MYTH #7: Everyone pays the fairest rates. Government-run auto eliminates rating based on "discriminatory" factors such as age, gender and marital status, which are used by private insurers in their risk-based rating system. FACT: This means that government-run plans discriminate against older, safer drivers and subsidize younger, higher risk drivers. Further, government-run insurers find other ways to rate according to risk. ICBC's RoadStar program is one example of a government insurer implementing an age-based rating through the back door. A driver who gets his/her licence at the age of 16 does not qualify for the discount until age 25. Coincidentally, 25 is the age risk-based raters (private insurers) use to indicate safer drivers. What is more, a driver has to be at least 34 years old to qualify for ICBC's absolute best rate. ICBC is attempting to have higher risk drivers pay higher premiums. In recent years, ICBC has also stated that it needs "right pricing" to ensure that customers are paying the premiums required for the risk they represent. MYTH #8: A government-run insurance company can be started for $2 million. There will be no cost to the taxpayers. The system will be funded by drivers. FACT: At a very minimum, the cost of government-run auto to taxpayers will equal the worth of foregone insurance taxes, which a government has to recoup elsewhere. In PEI, the lost taxes would amount to an estimated $2.9 million annually. In addition, despite paying back start-up loans, every government-run insurer in Canada has required a taxpayer bailout, whether through direct cash injections or through dedicated tax revenues. In early 1976, less than two years after their start-up day, ICBC required a bailout of $181 million ($600 million in today's dollars). None of that money was ever paid back. In addition, just 24 months after its inception, ICBC required both a massive bailout and a 25% rate increase.

MYTH #9: Government-run auto insurers pay dividends to policyholders. FACT: The fact is that MPI in 2001, and ICBC in 2000, did pay dividends to policyholders.
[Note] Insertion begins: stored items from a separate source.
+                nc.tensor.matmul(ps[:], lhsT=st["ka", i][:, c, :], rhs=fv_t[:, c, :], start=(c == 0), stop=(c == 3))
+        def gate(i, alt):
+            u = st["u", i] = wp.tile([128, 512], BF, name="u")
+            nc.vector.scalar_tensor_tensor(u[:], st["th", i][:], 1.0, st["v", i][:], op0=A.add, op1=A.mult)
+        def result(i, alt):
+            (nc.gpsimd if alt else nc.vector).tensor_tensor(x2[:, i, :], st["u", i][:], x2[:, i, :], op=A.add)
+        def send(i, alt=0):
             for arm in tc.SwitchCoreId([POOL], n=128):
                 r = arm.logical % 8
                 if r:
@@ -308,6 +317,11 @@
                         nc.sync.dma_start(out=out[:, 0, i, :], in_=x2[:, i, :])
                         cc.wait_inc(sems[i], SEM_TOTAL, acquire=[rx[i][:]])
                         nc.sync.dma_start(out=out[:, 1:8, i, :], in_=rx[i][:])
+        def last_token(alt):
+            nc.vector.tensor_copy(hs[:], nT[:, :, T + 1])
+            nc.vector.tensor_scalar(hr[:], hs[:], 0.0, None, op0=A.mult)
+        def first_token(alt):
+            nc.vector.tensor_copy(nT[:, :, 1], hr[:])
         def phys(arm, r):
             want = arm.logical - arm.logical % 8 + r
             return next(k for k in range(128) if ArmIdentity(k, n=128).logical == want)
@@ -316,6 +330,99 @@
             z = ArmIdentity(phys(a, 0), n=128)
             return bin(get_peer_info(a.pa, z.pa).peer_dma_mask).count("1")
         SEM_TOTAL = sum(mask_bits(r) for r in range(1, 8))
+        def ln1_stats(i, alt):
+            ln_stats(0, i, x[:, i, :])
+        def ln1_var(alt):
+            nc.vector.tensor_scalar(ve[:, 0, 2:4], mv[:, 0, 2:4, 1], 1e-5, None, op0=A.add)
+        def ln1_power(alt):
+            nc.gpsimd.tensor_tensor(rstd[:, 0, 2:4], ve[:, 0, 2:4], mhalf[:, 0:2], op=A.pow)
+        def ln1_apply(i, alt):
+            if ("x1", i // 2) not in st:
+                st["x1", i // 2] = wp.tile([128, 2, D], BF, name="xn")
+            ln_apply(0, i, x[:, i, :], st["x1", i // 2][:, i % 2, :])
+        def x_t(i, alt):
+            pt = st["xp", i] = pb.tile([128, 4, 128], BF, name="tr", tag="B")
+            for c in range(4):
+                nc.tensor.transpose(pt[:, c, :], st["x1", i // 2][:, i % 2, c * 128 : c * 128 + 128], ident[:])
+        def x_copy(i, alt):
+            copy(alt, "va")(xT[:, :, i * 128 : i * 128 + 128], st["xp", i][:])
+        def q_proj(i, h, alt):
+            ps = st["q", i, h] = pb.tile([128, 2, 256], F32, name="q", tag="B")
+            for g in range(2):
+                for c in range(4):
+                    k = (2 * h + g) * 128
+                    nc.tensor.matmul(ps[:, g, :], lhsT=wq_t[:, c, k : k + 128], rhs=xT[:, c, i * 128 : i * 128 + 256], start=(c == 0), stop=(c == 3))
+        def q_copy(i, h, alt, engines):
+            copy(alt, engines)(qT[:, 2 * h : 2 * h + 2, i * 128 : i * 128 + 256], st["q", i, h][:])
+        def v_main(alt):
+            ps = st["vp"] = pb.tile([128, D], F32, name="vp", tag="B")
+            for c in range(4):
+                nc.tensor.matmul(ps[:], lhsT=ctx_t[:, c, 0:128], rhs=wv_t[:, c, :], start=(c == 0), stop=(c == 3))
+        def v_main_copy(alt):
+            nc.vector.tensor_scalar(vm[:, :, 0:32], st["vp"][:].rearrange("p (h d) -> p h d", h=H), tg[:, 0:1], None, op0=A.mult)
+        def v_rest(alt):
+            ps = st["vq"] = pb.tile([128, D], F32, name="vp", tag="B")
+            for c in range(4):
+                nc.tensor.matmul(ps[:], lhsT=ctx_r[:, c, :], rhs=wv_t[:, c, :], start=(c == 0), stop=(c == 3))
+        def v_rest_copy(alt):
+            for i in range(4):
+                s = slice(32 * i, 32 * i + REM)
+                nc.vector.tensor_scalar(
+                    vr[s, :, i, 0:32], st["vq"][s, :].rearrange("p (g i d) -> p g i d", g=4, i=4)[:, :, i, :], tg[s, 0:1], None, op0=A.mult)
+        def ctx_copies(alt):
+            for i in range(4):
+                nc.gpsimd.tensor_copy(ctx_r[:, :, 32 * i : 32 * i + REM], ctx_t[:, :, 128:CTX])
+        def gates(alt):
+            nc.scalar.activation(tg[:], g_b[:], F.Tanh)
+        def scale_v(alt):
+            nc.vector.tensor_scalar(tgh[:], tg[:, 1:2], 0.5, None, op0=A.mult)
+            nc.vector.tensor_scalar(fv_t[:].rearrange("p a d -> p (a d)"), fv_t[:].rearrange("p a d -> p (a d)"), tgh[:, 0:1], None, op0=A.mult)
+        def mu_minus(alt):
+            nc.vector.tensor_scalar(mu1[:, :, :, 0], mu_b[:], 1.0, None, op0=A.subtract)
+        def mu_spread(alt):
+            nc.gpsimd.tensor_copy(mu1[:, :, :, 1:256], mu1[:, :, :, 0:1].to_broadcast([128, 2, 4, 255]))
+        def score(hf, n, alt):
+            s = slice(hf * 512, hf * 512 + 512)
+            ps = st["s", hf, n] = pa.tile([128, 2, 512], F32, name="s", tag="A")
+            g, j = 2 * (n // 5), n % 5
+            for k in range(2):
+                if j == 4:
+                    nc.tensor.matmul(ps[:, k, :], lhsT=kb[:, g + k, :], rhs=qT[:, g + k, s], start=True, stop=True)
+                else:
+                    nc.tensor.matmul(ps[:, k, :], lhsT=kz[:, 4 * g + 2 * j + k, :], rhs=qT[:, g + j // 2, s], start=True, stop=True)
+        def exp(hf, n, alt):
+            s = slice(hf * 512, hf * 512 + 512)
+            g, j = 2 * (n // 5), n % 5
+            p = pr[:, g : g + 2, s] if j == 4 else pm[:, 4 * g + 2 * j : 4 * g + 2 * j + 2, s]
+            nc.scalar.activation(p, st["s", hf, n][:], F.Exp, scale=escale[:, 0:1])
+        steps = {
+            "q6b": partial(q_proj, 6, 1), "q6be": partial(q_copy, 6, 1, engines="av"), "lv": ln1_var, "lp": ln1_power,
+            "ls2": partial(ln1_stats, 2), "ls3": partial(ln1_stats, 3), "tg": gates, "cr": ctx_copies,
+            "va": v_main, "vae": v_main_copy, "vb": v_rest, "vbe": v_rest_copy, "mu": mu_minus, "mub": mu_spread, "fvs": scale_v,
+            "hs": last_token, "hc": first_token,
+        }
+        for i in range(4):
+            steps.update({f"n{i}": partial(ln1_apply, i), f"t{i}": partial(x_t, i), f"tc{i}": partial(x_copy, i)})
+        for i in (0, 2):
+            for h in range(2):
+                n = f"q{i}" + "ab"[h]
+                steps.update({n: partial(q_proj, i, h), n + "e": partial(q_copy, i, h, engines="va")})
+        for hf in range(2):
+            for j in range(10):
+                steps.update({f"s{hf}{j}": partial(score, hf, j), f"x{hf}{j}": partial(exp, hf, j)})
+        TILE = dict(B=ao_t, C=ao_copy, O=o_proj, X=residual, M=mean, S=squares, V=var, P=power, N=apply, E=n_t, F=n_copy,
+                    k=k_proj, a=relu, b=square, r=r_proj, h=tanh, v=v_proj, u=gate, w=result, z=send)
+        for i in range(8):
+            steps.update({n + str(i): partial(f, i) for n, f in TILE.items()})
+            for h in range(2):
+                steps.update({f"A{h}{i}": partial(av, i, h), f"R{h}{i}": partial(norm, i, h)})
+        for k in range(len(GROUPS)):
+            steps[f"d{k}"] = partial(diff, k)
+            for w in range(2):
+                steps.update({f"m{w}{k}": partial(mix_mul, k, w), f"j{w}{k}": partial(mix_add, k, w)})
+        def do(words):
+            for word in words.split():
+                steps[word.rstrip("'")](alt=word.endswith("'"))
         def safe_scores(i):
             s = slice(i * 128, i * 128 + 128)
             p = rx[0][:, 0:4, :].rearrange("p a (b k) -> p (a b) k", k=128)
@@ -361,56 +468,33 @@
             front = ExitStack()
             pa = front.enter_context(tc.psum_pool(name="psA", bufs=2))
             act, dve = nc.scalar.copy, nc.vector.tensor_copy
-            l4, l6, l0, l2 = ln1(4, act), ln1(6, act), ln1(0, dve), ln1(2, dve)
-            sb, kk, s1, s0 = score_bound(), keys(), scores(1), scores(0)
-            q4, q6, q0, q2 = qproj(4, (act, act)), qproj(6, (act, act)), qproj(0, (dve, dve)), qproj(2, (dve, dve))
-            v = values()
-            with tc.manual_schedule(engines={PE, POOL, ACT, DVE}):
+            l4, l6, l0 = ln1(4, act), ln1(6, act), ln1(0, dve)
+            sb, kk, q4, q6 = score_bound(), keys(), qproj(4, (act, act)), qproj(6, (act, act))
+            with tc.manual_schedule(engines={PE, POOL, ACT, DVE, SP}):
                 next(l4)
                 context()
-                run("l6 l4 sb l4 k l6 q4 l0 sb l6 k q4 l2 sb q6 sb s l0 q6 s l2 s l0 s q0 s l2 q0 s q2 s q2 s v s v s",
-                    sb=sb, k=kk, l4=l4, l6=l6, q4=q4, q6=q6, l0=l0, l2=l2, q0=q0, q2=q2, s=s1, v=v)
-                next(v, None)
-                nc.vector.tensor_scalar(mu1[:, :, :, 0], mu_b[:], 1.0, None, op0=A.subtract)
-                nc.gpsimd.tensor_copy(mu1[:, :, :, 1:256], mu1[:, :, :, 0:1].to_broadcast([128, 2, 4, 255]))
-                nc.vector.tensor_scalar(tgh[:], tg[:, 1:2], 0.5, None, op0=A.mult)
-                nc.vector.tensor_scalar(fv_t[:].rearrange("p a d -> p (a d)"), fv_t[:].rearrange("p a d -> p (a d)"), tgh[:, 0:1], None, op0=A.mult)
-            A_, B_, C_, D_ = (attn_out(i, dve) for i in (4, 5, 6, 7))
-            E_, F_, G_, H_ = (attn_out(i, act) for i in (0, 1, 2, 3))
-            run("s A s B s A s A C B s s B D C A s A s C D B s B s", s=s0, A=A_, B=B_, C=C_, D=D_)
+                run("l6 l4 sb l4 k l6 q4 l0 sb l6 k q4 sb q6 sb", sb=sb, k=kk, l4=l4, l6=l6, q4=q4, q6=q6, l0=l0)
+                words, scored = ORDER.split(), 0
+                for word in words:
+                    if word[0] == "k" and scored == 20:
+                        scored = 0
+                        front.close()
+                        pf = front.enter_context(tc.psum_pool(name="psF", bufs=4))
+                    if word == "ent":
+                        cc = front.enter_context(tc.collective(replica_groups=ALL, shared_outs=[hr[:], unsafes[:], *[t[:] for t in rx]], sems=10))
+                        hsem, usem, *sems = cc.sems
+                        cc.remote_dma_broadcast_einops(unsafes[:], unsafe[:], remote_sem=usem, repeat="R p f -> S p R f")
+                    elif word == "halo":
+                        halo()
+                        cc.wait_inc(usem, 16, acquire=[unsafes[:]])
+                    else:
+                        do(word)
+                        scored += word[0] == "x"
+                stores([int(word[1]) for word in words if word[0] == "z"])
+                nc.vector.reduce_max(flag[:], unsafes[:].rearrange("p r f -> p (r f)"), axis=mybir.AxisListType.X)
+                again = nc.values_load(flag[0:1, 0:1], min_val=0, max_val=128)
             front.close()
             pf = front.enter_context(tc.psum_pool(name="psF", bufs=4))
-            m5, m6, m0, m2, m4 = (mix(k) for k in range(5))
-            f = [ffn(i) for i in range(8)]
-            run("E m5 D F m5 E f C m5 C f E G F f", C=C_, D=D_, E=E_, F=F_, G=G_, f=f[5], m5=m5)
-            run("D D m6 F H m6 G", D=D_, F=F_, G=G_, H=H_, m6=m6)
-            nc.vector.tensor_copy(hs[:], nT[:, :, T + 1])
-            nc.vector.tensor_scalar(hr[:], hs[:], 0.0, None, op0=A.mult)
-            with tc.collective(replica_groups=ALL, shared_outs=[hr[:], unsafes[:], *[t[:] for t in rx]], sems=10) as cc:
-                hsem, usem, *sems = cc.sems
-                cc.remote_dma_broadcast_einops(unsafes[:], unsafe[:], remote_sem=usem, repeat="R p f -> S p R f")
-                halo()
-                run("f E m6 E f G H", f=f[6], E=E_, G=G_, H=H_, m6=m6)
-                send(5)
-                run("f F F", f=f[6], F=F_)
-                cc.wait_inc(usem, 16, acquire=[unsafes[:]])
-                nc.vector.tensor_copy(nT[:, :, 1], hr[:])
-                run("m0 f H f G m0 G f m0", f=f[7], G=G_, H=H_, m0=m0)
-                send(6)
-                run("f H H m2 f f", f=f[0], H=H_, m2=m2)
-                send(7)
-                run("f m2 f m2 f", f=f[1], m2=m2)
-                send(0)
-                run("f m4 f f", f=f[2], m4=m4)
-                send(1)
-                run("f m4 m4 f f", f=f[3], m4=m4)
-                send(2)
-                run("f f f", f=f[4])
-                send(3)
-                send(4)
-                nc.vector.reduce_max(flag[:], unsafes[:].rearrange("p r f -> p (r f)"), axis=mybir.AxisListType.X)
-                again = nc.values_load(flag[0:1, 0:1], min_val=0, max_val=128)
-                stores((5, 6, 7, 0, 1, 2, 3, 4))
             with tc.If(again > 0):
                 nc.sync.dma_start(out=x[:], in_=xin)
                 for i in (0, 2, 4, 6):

However, advocates of government-run auto insurance have failed to mention that MPI had a deficit of $97 million following that surplus distribution and had to transfer $93 million from its capital surplus reserves to pay for the distribution. This reserve has been declining steadily and now has $35 million in it, down from $143 million in 2001. Increasing claims pressure (claims costs in 2001 were $30 million more than expected) and a severe weather event would drain this reserve very quickly. MPI estimates that a severe hailstorm could increase claims by as much as $50 million (2001 annual report). In ICBC's case, the year following the dividend, the corporation lost $250 million. It couldn't afford the dividend but paid it out prior to an election. In exchange for the $100 each, drivers had their deductibles doubled, premiums raised and many were transferred into more expensive rating territories. ICBC paid for this giveaway through a reduction in reserves, which are now at dangerously low levels. This dangerous, politically motivated "dividend" is a perfect example of what would be wrong about government owned insurance, not what would be right about it. This is not how to run a business. Finally, dividends are not unique to government-run insurers. Policyholders in private insurance markets can also receive policyholder dividends, where the financial situation of the company warrants, if they are policyholders with mutual companies. MYTH #10: Government-run auto insurance makes for safer roads. FACT: This has not be proven to be true in BC. BC's incidence of uninsured drivers is estimated to be about the same as that of other provinces. In fact, data/estimates from provincial ministries of transportation indicate that the incidence of uninsured drivers is lower in both Prince Edward Island and Nova Scotia as compared to BC. The British Columbia Ministry of Transportation reported that 65% of persons prohibited from driving in BC continue to drive without insurance. This alone represents at least 10,000 uninsured drivers on BC's roads. Furthermore, BC injury and fatality rates the other hand, is well above the national average for injuries and deaths from motor vehicle accidents. Government-run insurance does not create safer roads.